Whenever someone mentions Leave It to Beaver in order to summon images of stilted ‘50s ideology and conservative sitcom hokeyness, I’m always reminded of Slavoj Zizek’s notion of public behaviour in ‘liberal’ Western societies.


Where those in oppressive totalitarian regimes must obey the dictates of political conformity in public spaces, their private spaces may be opened up to functions of secret change, rebellion and transgression. In modern ‘liberal’ society, however, we currently see the reverse: the public persona is defined by images of transgression, self-expression, personal liberation and ‘enjoyment’, while back in private spaces, the regular conservative social structures remain secretly unchallenged.


cover art

Leave It to Beaver: The Complete Series

(US DVD: 29 Jun 2010)

What else could explain such an rigid aversion to a sweet and charming show like Leave It to Beaver, while conservative dreck like Desperate Housewives and Californication fills up TV screens? Such shows rely on hastily-constructed fabricated ‘edginess’ to blind us to their mundane run-of-the-mill social cores. They are little more than a delivery of faux cultural transgression for supermarkets and office watercoolers.

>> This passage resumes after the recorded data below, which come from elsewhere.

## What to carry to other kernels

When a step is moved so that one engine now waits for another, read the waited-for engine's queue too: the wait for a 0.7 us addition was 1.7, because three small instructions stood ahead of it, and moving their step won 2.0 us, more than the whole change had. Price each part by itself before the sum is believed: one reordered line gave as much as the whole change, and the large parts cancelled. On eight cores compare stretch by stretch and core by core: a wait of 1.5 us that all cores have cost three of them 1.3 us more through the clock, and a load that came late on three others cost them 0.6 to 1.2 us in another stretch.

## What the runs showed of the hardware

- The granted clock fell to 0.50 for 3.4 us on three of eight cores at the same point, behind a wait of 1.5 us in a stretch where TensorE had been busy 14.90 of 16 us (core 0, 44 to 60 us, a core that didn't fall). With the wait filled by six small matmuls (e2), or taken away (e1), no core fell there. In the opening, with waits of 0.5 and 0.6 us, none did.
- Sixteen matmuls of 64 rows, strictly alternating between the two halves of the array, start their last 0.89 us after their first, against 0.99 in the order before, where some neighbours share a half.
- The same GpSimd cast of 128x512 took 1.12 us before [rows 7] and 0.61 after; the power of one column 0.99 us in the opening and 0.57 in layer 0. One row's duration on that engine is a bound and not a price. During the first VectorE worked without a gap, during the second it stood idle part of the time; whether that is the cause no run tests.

In this light, perhaps Leave It to Beaver‘s problem in modern society is not that it no longer fits modern social concerns, but rather that it does so too openly. God forbid a modern hipster should let loose a chuckle at one of Wally and Beaver’s brotherly mishaps and thus irrefutably acknowledge dull suburban roots or ambitions!


Obviously, life isn’t like Leave It to Beaver; most of the world will never experience anything like the life depicted in that show, but it’s probably closer to real life for plenty of modern media consumers than they’d like to admit. There’s plenty to criticise and change about lingering traces of conservative ideology, but little, if anything, is gained by turning key elements of the past into unexamined and disproportionate scapegoats, especially when doing so simply helps us leave our own modern ideological limitations unexamined.

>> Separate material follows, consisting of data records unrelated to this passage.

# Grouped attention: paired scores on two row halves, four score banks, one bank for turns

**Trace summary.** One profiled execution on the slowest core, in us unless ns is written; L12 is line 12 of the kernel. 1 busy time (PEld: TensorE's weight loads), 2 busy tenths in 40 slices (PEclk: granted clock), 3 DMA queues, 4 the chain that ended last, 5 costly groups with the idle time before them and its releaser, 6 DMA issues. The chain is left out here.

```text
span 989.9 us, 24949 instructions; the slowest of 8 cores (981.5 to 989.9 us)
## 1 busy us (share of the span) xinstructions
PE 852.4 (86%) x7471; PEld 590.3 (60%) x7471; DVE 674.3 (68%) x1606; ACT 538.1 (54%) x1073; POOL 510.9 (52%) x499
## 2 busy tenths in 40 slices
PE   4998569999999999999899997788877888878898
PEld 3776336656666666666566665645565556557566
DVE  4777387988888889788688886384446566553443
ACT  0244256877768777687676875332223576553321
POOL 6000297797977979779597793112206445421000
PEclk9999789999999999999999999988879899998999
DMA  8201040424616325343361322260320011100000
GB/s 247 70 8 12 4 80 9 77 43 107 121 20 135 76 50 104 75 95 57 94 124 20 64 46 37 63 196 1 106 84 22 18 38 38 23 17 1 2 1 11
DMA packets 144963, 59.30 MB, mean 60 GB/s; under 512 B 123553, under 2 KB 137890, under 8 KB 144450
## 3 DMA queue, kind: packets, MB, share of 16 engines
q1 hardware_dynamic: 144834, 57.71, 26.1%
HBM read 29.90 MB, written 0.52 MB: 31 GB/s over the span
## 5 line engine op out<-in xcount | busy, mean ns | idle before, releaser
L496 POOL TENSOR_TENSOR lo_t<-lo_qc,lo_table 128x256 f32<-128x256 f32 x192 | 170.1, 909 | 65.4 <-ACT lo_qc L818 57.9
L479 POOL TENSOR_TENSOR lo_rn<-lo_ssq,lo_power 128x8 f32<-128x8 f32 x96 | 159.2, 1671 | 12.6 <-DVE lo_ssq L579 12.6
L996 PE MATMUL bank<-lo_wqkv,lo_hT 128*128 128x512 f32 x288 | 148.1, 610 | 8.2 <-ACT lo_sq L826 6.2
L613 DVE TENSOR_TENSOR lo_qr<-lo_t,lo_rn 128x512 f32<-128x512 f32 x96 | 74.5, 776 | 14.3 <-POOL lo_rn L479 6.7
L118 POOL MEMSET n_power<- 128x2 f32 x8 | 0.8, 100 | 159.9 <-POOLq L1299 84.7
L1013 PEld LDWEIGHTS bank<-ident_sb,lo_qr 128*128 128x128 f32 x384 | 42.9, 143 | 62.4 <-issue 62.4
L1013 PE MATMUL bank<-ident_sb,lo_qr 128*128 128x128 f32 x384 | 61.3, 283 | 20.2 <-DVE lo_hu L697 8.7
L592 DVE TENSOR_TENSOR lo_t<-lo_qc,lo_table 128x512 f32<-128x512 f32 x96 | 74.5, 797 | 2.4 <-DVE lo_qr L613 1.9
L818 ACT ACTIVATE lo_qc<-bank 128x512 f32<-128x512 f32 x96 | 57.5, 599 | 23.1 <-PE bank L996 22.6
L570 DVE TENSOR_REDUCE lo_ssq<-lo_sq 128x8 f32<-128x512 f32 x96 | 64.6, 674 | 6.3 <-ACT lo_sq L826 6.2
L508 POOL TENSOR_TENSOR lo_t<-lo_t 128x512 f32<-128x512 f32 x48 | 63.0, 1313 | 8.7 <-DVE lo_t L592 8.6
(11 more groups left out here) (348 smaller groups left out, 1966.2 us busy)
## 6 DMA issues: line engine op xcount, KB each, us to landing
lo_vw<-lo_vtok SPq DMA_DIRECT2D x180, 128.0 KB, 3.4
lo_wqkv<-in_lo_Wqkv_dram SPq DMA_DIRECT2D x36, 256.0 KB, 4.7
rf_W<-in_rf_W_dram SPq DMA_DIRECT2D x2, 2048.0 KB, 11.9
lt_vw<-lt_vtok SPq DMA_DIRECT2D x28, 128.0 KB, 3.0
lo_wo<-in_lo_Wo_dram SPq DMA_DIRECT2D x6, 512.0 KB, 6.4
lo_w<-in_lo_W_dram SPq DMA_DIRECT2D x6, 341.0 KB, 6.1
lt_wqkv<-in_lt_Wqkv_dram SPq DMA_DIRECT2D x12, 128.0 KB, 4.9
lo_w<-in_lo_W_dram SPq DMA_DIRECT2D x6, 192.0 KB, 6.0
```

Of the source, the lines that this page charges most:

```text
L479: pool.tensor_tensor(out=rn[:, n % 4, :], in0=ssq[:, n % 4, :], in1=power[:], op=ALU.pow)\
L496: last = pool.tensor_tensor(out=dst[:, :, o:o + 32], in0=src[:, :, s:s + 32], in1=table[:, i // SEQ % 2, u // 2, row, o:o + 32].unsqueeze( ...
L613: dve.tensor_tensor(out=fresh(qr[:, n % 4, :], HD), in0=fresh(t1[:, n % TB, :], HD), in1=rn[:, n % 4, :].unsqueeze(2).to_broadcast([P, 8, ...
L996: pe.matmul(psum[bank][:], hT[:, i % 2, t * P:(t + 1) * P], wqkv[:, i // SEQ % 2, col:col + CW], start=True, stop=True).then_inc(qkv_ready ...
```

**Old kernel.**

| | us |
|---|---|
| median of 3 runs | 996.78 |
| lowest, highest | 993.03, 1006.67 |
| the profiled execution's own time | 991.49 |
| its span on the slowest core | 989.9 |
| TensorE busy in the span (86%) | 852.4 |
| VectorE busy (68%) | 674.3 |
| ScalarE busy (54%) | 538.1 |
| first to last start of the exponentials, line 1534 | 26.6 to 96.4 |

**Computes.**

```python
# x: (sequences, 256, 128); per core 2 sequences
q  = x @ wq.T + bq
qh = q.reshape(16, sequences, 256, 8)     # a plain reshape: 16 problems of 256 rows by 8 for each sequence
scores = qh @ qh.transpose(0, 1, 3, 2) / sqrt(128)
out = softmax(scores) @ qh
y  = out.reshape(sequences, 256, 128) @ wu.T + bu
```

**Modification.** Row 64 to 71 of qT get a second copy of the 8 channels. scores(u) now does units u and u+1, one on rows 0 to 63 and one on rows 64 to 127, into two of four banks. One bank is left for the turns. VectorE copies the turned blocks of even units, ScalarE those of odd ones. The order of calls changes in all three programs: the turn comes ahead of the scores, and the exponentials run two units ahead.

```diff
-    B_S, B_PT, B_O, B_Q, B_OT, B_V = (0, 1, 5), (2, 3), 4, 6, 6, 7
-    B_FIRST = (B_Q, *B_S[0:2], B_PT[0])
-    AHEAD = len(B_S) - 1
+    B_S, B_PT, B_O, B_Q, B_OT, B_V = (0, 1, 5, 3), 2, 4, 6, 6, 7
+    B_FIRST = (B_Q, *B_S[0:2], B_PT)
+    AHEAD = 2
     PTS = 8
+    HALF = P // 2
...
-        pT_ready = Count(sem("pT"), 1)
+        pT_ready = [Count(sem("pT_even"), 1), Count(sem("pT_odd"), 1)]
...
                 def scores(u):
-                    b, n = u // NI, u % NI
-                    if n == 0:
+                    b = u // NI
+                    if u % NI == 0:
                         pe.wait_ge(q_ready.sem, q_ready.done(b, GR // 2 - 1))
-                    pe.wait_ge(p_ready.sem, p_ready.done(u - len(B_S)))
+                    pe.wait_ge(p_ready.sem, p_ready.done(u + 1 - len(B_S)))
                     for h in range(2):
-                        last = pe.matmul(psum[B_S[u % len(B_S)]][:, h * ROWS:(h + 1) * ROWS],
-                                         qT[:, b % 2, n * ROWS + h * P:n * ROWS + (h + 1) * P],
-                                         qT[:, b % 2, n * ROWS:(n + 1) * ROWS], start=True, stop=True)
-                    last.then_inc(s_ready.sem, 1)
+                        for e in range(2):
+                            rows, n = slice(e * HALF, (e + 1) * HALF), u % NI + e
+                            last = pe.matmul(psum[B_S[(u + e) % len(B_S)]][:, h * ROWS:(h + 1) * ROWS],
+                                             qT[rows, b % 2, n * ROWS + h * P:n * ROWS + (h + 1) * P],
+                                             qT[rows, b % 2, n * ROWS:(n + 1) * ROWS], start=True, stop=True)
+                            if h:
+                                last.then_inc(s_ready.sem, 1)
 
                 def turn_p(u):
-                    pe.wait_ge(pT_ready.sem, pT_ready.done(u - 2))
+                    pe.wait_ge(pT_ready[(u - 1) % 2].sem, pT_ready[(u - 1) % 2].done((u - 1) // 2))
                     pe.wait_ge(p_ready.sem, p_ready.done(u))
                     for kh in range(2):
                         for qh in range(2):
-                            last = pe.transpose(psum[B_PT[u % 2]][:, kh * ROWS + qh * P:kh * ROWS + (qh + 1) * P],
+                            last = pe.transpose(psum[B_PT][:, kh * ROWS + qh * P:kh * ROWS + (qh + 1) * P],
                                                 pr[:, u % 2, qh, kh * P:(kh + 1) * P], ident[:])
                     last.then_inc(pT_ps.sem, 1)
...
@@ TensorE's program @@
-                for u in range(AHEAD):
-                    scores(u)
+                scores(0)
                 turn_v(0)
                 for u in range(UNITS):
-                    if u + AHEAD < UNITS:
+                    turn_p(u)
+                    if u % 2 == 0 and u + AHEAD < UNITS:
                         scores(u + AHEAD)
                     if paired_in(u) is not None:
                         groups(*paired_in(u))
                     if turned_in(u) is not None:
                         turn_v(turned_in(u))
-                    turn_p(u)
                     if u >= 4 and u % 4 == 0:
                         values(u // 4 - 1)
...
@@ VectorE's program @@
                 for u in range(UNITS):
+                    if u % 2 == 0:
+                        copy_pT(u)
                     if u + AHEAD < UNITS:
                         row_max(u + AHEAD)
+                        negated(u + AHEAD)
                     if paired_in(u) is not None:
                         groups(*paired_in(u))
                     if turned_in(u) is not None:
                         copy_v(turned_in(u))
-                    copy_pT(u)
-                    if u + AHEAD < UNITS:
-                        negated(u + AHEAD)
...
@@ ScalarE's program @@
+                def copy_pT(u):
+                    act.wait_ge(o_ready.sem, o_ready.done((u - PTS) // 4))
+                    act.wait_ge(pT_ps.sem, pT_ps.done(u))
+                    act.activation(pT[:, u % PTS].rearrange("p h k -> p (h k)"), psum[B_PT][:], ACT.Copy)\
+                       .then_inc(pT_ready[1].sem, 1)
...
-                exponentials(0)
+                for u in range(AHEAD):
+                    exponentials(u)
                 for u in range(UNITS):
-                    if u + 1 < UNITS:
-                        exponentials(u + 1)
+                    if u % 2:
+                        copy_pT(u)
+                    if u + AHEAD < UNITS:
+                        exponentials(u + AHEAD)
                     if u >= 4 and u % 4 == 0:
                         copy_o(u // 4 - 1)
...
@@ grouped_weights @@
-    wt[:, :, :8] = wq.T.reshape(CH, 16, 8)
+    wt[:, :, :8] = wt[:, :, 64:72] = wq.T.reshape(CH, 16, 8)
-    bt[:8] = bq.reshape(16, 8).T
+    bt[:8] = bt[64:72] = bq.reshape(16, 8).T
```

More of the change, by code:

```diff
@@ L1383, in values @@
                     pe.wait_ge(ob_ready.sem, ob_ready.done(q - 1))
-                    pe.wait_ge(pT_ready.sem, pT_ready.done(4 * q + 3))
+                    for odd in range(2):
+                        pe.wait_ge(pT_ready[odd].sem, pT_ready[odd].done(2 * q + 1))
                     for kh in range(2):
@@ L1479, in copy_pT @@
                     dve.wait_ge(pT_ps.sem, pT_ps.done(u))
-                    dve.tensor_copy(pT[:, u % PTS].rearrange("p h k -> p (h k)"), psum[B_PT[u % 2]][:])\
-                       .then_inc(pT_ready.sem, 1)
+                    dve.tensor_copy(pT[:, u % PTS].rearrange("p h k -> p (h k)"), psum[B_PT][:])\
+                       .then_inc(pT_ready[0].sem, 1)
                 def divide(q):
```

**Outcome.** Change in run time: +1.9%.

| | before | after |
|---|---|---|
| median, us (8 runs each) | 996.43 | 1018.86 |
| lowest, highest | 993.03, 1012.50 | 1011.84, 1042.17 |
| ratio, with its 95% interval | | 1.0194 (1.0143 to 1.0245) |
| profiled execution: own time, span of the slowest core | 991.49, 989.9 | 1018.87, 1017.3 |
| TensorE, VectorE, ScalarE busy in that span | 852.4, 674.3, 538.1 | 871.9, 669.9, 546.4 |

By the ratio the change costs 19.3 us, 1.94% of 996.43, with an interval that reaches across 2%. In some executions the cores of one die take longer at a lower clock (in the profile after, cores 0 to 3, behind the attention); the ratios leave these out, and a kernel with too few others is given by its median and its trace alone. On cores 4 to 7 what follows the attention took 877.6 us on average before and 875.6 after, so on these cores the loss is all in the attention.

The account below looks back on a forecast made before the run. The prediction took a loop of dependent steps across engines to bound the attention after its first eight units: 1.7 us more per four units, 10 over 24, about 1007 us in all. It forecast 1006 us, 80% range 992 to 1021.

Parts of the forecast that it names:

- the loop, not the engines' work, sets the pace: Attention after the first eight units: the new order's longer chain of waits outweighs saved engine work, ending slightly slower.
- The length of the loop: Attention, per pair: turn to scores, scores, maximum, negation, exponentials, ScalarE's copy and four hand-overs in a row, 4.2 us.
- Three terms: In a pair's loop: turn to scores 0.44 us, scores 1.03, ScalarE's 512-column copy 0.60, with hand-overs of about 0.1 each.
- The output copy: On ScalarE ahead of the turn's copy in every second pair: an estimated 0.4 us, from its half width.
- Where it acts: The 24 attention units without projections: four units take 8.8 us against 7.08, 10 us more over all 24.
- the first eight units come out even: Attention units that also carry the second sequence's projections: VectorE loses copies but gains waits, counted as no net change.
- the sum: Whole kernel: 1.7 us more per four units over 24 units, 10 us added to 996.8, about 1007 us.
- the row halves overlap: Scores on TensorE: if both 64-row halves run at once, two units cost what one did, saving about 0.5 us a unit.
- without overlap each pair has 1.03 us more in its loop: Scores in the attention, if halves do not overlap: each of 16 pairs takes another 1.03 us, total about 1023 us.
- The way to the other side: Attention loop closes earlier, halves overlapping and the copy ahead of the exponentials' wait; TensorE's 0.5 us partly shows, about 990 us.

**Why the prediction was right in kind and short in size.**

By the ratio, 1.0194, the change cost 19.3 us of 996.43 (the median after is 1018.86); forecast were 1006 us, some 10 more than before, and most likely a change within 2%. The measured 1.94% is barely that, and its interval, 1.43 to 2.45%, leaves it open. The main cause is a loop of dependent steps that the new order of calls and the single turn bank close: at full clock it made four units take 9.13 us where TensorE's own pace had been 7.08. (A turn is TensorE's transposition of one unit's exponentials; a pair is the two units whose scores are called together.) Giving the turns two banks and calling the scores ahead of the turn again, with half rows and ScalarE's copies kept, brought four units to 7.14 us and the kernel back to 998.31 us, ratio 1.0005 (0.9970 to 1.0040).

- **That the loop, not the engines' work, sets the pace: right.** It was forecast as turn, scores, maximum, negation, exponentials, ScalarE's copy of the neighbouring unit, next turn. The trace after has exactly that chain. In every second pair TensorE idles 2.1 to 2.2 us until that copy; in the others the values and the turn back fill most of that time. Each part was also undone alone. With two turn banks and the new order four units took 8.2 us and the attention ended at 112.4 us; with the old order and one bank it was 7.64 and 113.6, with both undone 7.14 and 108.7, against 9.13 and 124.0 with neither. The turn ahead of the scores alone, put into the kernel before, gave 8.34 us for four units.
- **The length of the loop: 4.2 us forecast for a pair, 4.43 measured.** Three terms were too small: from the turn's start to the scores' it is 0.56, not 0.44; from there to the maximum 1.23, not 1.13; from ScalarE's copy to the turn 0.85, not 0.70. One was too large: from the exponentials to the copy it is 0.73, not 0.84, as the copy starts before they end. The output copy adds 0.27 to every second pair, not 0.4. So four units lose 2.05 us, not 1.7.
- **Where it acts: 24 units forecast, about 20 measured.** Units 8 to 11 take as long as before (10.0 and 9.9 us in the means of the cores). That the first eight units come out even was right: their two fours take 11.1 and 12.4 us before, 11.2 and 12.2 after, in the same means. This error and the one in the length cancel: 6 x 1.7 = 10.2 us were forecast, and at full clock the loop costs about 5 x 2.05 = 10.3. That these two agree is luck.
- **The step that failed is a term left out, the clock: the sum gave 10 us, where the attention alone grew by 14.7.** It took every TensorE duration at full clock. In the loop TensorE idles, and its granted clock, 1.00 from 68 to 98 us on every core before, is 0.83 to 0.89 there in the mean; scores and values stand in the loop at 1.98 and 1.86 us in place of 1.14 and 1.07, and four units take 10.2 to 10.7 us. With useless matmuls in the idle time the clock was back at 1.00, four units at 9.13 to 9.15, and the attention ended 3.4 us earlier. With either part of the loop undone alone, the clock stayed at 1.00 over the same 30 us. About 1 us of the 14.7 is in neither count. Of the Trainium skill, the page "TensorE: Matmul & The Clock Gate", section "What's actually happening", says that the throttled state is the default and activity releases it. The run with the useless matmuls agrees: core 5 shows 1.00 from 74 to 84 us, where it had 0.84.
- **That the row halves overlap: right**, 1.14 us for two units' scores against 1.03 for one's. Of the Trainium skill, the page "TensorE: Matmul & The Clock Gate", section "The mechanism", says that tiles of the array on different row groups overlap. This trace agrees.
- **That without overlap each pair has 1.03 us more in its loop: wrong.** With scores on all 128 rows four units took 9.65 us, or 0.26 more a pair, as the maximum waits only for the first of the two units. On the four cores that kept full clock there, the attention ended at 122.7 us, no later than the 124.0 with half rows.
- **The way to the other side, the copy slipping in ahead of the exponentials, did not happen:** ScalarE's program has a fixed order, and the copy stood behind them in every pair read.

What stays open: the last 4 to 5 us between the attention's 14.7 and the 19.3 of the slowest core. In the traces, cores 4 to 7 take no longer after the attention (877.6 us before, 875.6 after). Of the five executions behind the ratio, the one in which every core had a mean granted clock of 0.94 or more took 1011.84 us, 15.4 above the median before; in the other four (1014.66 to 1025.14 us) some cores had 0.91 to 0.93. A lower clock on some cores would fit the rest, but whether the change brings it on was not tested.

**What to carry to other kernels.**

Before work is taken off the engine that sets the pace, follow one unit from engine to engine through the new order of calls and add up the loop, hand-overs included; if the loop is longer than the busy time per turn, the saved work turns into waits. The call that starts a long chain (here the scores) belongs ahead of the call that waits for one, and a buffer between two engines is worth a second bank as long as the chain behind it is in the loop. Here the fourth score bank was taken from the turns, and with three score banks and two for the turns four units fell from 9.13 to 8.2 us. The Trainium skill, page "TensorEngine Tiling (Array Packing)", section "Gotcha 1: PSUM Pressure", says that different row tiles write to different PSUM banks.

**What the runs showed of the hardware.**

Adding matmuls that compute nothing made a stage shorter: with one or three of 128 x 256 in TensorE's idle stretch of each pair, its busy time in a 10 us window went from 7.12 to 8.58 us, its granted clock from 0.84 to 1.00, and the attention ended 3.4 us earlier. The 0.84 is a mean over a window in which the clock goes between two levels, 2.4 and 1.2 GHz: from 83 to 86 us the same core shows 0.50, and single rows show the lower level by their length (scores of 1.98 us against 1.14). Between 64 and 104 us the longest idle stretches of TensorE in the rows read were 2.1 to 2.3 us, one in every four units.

Looked at directly, rather than through the veil of modern TV’s placebo edginess and normalcy-anxiety, Leave It to Beaver is neither overly ideologically stilted (certainly no more than other shows of the time) nor especially generic as a sitcom. Its pace is slow and charming and its simplicity, while it might be seen by some as a negative, comes from its clear understanding of exactly what it is. Tather than pile on sitcom jokes, Leave It to Beaver tries to capture directly and honestly that strange childhood perspective that’s just starting to make sense of the world, even though the sense it makes isn’t the same as any anyone else’s. Leave It to Beaver isn’t radical, but it always knows what it’s about and manages to keep its focus, which is more than can be said for most media.


It’s really this wonderful simplicity and clarity of focus that immediately moves Leave It to Beaver away from being a standard sitcom. Rather than the usual ‘laugh’-a-minute approach, there are few real jokes and punchlines, something described nicely by Neil Genzlinger in a recent review over at the New York Times. In an interview with Neil Genzlinger, actor Tony Dow (who played Beaver’s older brother Wally) points out that ‘jokes get in the way ... we would throw jokes out at the table reading’. (“Golly, Beav, We’re Historic”, 25 June 10)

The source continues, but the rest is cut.